As competition in the retail sector is fierce, distributors are always on the lookout for new ways to engage customers and increase profitability. With the advancement of AI in the retail space, firms have been enabled to offer tailored experiences to consumers through AI-supported algorithms that use browsing histories, shopping patterns, consumer ratings, and preferences to make personalised recommendations, and through tools such as virtual try-ons and 24/7 AI chatbots providing customer service.

Since the application of AI and digital technology has expanded to enrich the in-person retail experience of consumers, multinational firms active as retailers are increasingly spending on smart displays, interactive signage, augmented reality, and virtual reality product trials (see Deloitte’s Future of the Store).
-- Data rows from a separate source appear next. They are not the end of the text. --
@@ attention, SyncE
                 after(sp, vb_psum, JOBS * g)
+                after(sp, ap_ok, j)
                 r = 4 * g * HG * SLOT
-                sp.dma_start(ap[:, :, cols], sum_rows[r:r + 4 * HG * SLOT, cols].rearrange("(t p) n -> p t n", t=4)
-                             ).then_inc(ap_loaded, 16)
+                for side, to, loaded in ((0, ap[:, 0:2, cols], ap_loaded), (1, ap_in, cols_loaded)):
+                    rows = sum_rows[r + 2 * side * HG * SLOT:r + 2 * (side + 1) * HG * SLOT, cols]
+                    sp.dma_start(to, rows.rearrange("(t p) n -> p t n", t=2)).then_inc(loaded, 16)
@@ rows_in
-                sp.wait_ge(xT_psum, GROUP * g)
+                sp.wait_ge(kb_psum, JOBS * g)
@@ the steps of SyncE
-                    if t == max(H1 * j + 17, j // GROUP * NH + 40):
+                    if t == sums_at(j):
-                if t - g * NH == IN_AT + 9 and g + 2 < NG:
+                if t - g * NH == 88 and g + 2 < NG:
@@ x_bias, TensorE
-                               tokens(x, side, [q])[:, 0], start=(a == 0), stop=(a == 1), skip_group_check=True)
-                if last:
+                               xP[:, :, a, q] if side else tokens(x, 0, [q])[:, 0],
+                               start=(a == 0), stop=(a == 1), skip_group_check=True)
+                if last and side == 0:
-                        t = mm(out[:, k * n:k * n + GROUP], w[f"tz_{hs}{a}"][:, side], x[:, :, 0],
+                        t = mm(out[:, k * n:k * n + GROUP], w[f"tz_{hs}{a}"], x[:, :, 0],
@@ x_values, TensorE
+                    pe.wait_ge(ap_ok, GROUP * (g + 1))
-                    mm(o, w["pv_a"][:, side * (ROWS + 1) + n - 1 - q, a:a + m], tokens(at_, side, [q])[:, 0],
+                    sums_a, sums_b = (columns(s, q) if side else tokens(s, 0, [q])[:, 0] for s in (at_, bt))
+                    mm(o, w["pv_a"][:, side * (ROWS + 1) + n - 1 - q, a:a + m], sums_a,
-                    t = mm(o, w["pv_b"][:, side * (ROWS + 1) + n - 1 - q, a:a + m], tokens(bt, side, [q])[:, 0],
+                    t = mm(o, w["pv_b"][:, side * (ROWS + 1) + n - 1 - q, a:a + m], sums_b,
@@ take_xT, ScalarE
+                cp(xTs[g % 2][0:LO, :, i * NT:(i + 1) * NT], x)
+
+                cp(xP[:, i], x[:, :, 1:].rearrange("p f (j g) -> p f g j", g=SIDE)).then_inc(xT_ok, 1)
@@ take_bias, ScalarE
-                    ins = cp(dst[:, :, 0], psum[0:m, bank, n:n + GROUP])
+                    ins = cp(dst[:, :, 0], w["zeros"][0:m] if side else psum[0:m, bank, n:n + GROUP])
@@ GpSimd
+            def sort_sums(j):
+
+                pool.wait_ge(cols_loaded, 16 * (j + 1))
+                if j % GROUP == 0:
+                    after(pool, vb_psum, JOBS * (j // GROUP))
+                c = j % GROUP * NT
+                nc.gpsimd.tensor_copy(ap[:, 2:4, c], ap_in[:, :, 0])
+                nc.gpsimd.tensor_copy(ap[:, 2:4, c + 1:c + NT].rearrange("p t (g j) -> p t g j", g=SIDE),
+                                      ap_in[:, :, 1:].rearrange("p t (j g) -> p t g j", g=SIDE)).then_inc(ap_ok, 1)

As digital transformation continues, growing geopolitical challenges increasingly put a strain on multinational firms in the consumer goods industry as they expose vulnerabilities in supply chains. As a consequence, firms in the wholesale and retail industry are concentrating on supply chain diversification and aiming to reduce their dependence on suppliers and consumers in certain regions, while improving supply chain efficiency to minimise vulnerabilities (see Deloitte’s 2024 US Retail Industry Outlook).

As multinational enterprises deal with these challenges, it becomes crucial for tax departments that their transfer pricing systems allow them to steer through these difficult periods. Therefore, this article considers amount B, its possible impact on the profit allocation of companies operating in the wholesale and retail distribution sector, and the question of its effectiveness in addressing these challenges.
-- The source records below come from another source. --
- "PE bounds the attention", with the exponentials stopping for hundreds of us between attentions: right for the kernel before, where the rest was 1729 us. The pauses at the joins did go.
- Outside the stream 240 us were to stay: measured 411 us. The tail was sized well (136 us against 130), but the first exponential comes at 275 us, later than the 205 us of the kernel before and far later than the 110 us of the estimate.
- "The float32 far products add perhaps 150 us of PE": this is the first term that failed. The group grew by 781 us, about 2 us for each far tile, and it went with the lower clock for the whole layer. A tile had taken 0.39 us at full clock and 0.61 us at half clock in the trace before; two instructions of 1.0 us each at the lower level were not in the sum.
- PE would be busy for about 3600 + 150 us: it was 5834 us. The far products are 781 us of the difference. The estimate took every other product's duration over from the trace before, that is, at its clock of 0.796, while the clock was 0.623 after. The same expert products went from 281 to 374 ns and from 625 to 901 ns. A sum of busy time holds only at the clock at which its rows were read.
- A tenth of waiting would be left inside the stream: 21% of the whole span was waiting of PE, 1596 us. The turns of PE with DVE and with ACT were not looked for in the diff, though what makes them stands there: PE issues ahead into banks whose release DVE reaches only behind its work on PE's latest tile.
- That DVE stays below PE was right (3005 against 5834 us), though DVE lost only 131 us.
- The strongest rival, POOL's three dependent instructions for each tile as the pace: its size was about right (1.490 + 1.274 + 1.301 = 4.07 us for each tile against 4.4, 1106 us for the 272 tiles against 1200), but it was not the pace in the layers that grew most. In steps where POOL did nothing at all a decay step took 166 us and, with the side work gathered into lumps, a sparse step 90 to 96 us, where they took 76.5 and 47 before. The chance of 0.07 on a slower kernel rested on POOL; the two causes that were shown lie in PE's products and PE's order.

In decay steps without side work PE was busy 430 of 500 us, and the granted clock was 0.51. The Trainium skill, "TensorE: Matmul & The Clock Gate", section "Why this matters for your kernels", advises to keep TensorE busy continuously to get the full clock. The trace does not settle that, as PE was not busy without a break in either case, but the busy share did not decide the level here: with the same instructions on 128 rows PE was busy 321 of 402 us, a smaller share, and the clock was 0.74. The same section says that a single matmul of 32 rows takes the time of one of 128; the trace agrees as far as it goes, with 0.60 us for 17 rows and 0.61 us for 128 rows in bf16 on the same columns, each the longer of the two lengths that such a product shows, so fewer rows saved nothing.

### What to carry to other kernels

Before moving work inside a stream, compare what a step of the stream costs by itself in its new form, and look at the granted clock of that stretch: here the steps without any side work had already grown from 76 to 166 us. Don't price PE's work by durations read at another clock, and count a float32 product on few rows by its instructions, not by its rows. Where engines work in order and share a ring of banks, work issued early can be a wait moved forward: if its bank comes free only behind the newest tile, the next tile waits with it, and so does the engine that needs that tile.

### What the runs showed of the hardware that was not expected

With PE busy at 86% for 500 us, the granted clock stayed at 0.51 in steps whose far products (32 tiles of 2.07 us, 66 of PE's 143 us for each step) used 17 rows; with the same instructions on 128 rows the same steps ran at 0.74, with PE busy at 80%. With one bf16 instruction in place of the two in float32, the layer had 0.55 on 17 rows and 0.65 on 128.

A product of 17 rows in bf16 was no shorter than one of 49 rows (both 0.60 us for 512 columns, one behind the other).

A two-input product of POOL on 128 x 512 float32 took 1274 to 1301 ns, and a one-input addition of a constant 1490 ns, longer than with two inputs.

Arm’s-length remunerations of distribution activities: a key source for dispute

Being an essential part of value chains within the wholesale and retail industry, sales entities have always been in the spotlight of tax authorities’ attention. Considering the industry trends outlined above, tax authorities around the globe increasingly take the view that the value contribution of sales activities is changing, potentially with new intangibles being created by the sales entities, making an adjustment of applicable remuneration necessary.
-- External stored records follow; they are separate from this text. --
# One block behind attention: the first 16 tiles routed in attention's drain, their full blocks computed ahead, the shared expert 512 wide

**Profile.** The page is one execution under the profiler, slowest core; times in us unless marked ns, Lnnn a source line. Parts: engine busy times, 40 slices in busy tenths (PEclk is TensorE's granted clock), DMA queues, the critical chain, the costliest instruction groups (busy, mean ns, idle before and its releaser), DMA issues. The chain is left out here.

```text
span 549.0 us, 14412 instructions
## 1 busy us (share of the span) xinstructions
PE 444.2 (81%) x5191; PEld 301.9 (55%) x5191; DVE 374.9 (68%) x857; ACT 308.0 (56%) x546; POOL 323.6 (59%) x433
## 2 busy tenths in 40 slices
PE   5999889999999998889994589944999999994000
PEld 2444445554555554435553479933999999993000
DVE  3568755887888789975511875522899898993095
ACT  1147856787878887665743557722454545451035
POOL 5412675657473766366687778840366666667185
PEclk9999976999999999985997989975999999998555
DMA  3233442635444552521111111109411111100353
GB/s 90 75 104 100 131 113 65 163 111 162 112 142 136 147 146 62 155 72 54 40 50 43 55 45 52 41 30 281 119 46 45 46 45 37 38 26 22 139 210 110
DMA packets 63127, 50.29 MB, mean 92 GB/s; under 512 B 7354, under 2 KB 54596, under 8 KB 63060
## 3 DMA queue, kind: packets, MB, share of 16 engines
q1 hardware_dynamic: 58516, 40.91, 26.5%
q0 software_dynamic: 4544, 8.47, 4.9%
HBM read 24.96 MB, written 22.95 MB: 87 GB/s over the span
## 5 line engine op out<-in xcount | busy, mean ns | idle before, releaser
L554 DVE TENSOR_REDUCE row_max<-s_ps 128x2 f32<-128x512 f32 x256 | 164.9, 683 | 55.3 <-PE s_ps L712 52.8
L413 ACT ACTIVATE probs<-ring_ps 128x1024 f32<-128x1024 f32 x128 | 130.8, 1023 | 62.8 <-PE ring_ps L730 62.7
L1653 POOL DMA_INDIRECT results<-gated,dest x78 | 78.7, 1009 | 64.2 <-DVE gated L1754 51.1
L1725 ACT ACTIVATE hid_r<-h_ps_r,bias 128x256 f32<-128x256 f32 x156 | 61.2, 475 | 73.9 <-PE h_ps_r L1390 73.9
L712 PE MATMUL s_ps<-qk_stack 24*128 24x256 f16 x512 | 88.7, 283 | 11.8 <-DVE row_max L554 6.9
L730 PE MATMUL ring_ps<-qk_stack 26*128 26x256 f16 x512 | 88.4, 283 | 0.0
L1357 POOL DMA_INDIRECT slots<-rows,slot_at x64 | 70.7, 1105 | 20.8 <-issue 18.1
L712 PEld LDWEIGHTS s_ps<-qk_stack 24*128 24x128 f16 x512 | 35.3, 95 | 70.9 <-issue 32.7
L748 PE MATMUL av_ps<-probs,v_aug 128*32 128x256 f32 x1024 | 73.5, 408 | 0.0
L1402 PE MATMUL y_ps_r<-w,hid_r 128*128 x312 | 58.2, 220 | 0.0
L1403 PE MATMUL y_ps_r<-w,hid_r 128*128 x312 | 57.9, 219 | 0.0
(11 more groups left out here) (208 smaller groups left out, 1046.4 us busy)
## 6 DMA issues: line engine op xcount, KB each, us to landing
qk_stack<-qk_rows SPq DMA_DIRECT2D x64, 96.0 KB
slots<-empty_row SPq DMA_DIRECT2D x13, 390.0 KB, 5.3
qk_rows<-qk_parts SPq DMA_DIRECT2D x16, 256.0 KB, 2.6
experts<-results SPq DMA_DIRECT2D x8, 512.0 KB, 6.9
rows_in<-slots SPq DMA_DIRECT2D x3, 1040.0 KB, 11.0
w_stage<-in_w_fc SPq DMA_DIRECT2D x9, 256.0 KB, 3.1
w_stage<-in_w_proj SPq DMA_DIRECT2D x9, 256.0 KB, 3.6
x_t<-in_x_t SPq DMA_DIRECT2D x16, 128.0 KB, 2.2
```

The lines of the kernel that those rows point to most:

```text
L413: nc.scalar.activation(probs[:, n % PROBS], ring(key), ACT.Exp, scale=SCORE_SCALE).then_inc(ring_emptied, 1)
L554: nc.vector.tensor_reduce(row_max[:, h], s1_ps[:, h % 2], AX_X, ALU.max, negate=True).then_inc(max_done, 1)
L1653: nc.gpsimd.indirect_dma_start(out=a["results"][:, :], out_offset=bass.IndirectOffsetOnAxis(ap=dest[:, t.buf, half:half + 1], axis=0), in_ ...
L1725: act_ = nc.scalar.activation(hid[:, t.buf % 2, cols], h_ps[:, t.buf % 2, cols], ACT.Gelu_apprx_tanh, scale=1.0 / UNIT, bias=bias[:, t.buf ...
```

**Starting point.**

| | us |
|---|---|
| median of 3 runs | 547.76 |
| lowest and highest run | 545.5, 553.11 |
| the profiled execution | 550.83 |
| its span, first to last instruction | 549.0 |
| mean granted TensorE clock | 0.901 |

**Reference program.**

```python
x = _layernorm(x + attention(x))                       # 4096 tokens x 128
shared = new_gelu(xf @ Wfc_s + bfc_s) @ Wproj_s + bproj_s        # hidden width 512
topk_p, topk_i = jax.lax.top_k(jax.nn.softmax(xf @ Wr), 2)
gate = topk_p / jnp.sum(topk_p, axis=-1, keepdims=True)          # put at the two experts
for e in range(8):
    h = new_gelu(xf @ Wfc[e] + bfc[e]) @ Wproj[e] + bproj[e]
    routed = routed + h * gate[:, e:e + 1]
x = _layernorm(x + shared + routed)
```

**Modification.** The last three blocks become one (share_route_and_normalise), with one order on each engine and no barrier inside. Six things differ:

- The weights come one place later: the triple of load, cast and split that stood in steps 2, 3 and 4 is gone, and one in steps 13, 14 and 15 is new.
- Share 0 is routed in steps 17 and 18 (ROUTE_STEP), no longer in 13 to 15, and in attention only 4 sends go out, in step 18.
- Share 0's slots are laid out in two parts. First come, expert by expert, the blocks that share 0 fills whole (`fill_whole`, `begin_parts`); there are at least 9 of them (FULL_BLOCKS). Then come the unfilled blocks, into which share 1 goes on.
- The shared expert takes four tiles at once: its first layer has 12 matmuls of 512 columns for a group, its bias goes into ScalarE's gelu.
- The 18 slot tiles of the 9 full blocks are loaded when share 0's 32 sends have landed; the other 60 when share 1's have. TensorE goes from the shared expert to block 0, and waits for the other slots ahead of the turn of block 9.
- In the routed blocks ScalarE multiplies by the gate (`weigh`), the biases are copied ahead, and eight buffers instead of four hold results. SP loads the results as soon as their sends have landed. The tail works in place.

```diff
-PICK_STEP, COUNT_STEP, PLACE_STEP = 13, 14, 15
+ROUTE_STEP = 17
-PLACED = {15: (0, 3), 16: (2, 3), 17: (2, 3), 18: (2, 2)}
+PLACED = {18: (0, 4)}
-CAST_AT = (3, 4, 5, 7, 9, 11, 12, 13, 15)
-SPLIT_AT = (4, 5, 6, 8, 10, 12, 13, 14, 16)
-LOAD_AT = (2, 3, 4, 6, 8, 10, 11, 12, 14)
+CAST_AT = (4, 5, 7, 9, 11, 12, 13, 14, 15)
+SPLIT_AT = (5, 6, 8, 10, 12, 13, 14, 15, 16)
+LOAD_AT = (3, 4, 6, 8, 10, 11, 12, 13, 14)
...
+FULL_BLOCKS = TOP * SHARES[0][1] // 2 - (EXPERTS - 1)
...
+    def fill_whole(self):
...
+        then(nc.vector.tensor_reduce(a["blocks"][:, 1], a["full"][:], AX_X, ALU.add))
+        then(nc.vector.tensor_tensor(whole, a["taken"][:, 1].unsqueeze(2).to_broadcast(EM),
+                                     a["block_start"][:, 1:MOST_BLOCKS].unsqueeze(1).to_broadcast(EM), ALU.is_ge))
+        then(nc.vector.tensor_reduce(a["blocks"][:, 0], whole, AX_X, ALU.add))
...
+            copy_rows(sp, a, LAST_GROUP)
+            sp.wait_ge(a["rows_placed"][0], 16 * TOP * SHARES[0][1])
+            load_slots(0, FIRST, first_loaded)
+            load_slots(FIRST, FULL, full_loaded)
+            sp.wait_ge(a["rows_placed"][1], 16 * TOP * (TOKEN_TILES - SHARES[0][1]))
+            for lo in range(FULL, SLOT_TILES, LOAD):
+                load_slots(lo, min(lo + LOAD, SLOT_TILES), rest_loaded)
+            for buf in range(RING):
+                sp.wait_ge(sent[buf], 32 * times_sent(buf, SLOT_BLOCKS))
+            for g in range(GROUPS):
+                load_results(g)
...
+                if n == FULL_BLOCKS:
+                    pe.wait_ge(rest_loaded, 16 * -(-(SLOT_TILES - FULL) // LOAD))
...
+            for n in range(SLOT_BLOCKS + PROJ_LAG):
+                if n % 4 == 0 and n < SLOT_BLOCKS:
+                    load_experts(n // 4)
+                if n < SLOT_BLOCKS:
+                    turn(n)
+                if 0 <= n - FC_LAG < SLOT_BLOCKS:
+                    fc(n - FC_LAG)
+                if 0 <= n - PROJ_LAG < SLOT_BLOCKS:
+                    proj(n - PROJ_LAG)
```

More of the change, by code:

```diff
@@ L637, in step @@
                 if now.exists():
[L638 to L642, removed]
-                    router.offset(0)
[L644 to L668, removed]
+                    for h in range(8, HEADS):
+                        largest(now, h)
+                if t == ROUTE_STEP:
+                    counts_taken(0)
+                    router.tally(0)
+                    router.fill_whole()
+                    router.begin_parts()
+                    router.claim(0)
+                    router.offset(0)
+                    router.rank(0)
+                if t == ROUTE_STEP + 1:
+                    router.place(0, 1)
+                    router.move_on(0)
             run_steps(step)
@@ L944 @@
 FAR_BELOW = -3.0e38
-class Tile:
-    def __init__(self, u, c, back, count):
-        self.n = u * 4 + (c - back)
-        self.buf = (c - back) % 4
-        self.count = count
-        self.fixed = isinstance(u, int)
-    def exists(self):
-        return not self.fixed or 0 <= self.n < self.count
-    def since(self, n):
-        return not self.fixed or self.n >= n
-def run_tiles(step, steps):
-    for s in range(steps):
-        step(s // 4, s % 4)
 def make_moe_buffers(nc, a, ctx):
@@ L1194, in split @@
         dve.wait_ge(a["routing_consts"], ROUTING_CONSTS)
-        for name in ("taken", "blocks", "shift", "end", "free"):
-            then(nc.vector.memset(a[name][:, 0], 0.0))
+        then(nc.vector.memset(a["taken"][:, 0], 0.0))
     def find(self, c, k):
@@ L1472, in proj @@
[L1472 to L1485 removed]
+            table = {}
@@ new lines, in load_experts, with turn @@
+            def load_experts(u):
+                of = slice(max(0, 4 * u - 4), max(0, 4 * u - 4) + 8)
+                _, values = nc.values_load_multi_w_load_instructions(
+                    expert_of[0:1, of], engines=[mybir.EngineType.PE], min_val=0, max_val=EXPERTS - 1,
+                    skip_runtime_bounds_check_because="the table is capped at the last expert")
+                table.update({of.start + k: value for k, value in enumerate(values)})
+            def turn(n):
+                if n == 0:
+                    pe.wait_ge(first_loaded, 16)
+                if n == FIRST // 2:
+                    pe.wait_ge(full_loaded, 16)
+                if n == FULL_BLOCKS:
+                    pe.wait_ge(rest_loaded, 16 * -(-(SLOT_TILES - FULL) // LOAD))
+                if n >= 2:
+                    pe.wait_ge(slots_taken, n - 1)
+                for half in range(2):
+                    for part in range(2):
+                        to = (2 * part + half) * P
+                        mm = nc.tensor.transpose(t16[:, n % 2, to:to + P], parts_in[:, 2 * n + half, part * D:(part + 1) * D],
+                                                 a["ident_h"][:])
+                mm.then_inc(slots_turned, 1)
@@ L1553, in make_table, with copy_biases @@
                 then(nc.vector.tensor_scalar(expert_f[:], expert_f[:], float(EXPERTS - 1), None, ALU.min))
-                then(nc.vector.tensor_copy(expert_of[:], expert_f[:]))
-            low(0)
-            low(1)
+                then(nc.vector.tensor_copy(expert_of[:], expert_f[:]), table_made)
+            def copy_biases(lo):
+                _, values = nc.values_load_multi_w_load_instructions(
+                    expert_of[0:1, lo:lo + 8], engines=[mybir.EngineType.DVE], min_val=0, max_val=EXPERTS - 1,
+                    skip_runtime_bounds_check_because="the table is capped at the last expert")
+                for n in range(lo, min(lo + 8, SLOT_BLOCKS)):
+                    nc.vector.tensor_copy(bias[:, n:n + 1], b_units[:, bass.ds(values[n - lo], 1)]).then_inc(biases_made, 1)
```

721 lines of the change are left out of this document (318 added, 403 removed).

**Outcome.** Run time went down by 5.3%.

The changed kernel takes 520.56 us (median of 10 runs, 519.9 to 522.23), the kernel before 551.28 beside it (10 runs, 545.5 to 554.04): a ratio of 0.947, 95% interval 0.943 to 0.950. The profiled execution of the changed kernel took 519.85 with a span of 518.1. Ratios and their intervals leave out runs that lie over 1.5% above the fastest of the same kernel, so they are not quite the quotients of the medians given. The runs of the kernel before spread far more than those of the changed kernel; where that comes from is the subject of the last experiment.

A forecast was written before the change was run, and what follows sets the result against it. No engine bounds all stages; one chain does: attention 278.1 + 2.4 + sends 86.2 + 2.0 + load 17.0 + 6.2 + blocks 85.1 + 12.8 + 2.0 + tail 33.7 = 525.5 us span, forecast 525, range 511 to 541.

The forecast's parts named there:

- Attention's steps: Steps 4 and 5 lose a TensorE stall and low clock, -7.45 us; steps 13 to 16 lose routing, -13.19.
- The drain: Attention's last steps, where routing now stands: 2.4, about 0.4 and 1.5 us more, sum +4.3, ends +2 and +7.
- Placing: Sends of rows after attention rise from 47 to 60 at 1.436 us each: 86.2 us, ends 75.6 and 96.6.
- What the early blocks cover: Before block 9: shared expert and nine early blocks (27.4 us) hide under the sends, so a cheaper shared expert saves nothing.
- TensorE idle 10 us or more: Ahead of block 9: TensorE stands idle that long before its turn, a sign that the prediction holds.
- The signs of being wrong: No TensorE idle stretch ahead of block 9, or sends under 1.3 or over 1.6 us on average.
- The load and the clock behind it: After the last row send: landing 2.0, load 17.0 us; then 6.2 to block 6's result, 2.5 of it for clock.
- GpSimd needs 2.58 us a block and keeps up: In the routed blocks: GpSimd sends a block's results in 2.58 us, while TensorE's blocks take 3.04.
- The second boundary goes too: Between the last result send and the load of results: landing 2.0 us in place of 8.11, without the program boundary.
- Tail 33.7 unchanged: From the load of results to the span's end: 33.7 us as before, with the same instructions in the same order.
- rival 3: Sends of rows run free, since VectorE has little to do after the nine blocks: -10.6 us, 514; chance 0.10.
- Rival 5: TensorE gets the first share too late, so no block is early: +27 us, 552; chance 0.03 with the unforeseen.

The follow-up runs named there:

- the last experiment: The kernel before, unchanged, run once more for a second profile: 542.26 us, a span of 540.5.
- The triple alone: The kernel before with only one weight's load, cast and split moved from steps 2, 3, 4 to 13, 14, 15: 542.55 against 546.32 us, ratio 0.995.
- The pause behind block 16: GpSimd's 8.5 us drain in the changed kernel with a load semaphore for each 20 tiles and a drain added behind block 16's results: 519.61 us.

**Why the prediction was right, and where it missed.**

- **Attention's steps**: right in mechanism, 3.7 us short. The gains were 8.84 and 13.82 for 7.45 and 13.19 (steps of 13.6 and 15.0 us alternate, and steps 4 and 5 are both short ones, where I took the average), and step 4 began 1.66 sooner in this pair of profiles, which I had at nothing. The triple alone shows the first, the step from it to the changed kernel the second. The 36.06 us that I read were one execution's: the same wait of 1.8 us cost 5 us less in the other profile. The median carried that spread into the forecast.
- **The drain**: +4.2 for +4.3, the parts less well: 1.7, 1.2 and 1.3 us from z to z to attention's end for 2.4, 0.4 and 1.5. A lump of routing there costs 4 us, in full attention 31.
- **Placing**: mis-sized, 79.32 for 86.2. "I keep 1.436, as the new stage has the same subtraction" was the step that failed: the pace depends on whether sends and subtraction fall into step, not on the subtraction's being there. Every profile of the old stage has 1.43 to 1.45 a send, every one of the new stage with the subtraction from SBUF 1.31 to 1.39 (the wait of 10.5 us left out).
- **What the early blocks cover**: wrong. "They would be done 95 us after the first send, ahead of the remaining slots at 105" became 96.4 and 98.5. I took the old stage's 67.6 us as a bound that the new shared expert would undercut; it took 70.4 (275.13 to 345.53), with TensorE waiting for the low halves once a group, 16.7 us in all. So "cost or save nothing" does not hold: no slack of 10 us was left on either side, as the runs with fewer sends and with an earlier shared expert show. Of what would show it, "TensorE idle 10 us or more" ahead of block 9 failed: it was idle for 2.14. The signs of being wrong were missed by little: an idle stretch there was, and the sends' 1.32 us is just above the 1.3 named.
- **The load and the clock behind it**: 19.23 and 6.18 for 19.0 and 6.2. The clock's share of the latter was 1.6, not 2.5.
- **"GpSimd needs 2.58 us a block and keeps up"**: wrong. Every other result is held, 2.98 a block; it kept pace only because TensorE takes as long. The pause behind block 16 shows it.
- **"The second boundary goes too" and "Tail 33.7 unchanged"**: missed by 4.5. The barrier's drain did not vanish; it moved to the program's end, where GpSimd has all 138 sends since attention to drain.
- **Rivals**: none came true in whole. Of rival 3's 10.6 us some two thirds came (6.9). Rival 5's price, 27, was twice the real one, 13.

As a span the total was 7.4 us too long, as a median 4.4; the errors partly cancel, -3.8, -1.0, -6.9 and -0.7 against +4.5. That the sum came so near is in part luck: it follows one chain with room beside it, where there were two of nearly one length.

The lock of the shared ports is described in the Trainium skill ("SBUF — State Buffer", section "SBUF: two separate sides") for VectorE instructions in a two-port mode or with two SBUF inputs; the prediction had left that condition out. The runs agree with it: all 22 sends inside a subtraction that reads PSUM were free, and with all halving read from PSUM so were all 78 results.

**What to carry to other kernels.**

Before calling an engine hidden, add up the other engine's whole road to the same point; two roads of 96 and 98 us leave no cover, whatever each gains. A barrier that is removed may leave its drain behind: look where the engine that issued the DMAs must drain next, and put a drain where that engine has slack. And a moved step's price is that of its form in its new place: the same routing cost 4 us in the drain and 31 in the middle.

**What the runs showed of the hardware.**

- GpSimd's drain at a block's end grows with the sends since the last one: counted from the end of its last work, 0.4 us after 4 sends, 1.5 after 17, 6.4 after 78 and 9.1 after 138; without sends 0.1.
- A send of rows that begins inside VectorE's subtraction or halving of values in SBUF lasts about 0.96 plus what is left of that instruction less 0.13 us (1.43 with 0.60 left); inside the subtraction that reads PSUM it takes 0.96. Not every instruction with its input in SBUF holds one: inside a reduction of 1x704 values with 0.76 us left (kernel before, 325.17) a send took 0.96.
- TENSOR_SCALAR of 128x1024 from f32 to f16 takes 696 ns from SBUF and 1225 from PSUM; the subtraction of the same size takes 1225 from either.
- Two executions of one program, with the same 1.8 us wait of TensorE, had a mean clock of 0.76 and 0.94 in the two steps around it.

This assessment adds another layer to the debate around the characterisation of sales and marketing activities and the appropriate profit level attributable to these activities. In practice, this debate is fiercely led by tax practitioners and tax authorities, resulting in sometimes long-lasting and cost-intensive tax audit processes.

In practice – especially with regard to routine sales support activities, such as sales and marketing services, agent activities, and commissionaire activities – tax authorities often challenge the appropriateness of the transfer pricing method. Often, such activities are remunerated on a cost-plus basis, whereas in the context of tax audits, tax authorities view revenue-based methods as most appropriate. These tax audits might entail lengthy fact-finding processes, including interviews with key sales and marketing personnel, to defend the cost-based remuneration.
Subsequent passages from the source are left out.